### TASK ITEM
Using the records that appear below, write out exactly the lines from the one with "to 32 bytes." through the one with "3. Row order.", keeping both end lines.
(THE DATA)
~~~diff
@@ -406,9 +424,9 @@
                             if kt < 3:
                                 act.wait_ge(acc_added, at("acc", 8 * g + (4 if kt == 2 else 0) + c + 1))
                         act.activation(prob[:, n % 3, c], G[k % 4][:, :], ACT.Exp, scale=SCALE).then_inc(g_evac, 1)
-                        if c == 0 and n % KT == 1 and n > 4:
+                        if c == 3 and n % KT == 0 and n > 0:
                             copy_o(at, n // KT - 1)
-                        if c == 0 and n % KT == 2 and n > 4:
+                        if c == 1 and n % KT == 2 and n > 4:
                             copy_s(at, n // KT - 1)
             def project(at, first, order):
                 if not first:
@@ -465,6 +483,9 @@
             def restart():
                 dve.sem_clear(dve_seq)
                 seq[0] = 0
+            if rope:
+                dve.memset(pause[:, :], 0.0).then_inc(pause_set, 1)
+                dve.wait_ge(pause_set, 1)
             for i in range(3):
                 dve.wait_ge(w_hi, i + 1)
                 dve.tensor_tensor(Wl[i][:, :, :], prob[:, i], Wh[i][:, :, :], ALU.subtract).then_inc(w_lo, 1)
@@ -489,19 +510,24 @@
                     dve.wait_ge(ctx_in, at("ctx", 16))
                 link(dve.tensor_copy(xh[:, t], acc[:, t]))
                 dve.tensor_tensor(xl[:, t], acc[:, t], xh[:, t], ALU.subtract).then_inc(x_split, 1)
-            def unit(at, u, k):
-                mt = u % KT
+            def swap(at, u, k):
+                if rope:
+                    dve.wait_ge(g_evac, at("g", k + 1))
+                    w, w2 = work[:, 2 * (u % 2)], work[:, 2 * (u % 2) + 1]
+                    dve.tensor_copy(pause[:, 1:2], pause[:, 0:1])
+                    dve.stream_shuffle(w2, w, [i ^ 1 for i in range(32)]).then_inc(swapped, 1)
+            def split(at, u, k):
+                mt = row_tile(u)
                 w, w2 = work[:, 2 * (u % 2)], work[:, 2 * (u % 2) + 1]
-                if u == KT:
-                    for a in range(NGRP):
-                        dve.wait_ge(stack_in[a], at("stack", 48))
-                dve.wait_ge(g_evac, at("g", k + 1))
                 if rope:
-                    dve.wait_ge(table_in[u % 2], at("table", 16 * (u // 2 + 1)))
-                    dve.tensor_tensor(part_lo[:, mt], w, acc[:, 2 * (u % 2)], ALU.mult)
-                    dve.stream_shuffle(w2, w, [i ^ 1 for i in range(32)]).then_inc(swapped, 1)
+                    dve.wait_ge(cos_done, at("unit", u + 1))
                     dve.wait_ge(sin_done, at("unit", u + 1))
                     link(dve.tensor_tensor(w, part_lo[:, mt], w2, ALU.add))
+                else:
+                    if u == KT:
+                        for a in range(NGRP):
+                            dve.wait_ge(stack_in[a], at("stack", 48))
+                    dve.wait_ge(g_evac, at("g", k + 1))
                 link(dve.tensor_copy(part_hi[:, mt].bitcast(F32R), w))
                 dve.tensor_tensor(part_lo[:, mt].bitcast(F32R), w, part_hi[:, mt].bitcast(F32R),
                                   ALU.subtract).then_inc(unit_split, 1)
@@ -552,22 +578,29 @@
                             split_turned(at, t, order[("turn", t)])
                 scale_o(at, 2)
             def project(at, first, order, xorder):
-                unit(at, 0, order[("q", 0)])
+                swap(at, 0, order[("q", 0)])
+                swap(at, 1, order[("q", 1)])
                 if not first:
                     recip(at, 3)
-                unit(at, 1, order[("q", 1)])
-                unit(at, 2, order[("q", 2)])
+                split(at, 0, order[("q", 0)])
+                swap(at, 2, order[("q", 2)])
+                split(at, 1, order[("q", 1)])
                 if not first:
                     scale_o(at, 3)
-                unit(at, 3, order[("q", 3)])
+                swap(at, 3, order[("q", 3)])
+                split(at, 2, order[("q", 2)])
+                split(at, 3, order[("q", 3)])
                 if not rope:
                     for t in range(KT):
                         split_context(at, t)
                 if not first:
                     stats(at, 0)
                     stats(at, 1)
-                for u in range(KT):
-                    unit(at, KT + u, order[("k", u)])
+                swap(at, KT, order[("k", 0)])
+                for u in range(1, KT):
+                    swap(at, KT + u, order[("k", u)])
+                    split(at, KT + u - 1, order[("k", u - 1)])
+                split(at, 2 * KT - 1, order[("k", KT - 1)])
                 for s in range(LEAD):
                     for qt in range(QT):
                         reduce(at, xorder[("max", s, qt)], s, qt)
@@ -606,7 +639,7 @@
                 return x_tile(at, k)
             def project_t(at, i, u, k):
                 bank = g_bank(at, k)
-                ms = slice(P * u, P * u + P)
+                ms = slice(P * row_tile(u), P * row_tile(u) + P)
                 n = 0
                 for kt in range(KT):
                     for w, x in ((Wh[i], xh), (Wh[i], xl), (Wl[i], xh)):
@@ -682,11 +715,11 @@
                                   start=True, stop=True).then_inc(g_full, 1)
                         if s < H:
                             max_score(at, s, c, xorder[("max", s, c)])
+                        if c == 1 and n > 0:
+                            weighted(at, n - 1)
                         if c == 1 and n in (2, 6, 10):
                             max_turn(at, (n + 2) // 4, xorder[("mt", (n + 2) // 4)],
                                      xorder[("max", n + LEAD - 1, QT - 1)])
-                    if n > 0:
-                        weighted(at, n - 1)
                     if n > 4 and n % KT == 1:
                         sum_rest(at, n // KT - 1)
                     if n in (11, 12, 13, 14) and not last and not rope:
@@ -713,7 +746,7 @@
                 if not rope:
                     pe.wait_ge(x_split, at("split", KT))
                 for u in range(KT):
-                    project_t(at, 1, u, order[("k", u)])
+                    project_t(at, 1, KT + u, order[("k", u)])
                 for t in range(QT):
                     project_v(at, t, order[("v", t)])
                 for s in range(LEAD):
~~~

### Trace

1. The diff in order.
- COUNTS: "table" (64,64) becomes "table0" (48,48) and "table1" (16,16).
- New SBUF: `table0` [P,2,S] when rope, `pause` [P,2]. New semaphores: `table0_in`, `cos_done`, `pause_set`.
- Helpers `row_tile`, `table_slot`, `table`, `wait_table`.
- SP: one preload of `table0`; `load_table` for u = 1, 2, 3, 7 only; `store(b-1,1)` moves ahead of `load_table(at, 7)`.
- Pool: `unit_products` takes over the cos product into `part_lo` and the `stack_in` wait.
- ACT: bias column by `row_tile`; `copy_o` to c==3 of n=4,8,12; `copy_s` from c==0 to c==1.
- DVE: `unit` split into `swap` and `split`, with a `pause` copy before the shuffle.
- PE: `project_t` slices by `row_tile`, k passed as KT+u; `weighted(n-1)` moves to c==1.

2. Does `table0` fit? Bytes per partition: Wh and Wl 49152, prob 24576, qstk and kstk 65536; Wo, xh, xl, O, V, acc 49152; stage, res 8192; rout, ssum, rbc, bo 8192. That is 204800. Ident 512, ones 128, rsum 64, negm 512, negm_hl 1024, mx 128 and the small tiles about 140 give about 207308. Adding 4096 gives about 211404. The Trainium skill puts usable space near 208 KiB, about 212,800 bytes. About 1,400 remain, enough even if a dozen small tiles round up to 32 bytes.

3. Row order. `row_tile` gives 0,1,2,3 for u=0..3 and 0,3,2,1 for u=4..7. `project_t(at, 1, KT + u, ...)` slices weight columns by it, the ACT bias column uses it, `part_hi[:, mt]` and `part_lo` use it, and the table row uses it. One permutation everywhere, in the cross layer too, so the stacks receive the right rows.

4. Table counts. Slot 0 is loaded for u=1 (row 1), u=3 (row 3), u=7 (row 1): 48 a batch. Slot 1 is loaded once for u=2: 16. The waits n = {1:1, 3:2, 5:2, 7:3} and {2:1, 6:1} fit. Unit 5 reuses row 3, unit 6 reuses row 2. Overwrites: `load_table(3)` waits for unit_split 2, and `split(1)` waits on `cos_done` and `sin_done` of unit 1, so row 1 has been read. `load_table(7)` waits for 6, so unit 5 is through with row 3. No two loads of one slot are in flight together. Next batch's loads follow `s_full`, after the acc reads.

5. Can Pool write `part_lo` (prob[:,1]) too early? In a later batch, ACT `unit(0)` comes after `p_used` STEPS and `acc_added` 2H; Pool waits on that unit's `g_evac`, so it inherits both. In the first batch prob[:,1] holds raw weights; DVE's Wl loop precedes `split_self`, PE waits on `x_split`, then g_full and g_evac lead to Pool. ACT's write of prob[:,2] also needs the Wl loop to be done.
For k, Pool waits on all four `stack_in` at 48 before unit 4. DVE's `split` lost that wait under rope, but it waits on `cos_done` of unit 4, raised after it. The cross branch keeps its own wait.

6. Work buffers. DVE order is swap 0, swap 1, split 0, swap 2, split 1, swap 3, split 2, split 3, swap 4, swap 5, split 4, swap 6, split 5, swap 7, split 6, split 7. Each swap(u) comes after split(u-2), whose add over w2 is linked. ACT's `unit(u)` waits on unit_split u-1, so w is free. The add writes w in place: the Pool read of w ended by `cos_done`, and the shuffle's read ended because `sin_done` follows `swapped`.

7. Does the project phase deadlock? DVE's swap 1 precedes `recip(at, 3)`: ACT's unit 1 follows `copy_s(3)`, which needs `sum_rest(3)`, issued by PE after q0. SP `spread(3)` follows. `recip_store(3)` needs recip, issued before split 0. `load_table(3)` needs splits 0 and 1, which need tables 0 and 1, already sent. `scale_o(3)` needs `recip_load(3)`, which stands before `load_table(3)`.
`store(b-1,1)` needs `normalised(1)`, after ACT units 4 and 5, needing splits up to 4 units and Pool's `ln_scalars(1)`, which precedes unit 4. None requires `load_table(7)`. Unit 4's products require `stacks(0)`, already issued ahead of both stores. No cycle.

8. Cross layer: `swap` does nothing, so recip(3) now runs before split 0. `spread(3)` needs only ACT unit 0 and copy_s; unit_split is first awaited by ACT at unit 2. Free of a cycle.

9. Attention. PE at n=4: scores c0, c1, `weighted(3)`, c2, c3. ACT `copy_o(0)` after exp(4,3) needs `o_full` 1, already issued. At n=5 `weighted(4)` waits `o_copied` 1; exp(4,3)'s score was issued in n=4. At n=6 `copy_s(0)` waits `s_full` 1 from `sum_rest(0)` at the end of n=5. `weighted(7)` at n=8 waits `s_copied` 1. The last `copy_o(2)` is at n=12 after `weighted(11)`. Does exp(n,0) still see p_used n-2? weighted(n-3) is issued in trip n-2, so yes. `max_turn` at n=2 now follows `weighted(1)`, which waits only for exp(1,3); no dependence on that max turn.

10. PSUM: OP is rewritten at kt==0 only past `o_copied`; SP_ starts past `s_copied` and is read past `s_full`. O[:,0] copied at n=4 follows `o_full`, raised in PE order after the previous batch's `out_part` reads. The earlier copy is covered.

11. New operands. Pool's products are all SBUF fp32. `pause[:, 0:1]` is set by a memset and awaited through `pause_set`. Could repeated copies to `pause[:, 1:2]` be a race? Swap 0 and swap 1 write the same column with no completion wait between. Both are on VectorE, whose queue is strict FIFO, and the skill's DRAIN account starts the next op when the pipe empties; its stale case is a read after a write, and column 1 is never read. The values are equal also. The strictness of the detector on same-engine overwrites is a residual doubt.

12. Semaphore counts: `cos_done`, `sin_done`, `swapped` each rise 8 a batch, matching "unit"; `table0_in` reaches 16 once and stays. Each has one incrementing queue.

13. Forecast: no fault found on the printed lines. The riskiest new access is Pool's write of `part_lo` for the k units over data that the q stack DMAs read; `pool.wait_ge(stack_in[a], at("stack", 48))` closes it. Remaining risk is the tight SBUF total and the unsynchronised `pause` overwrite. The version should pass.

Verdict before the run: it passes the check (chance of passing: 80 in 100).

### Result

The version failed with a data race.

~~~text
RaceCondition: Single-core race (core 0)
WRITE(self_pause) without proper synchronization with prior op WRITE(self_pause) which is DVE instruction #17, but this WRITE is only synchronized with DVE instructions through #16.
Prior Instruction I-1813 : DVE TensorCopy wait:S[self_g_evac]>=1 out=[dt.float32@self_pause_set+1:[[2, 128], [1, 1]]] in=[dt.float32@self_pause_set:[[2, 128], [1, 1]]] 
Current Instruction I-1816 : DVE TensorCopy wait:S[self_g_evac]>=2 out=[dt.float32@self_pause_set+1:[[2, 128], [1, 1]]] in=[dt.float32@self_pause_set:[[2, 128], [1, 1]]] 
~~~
(End THE DATA)
### ANSWER TO THIS PROBLEM
2. Does `table0` fit? Bytes per partition: Wh and Wl 49152, prob 24576, qstk and kstk 65536; Wo, xh, xl, O, V, acc 49152; stage, res 8192; rout, ssum, rbc, bo 8192. That is 204800. Ident 512, ones 128, rsum 64, negm 512, negm_hl 1024, mx 128 and the small tiles about 140 give about 207308. Adding 4096 gives about 211404. The Trainium skill puts usable space near 208 KiB, about 212,800 bytes. About 1,400 remain, enough even if a dozen small tiles round up to 32 bytes.

3. Row order. `row_tile` gives 0,1,2,3 for u=0..3 and 0,3,2,1 for u=4..7. `project_t(at, 1, KT + u, ...)` slices weight columns by it, the ACT bias column uses it, `part_hi[:, mt]` and `part_lo` use it, and the table row uses it. One permutation everywhere, in the cross layer too, so the stacks receive the right rows.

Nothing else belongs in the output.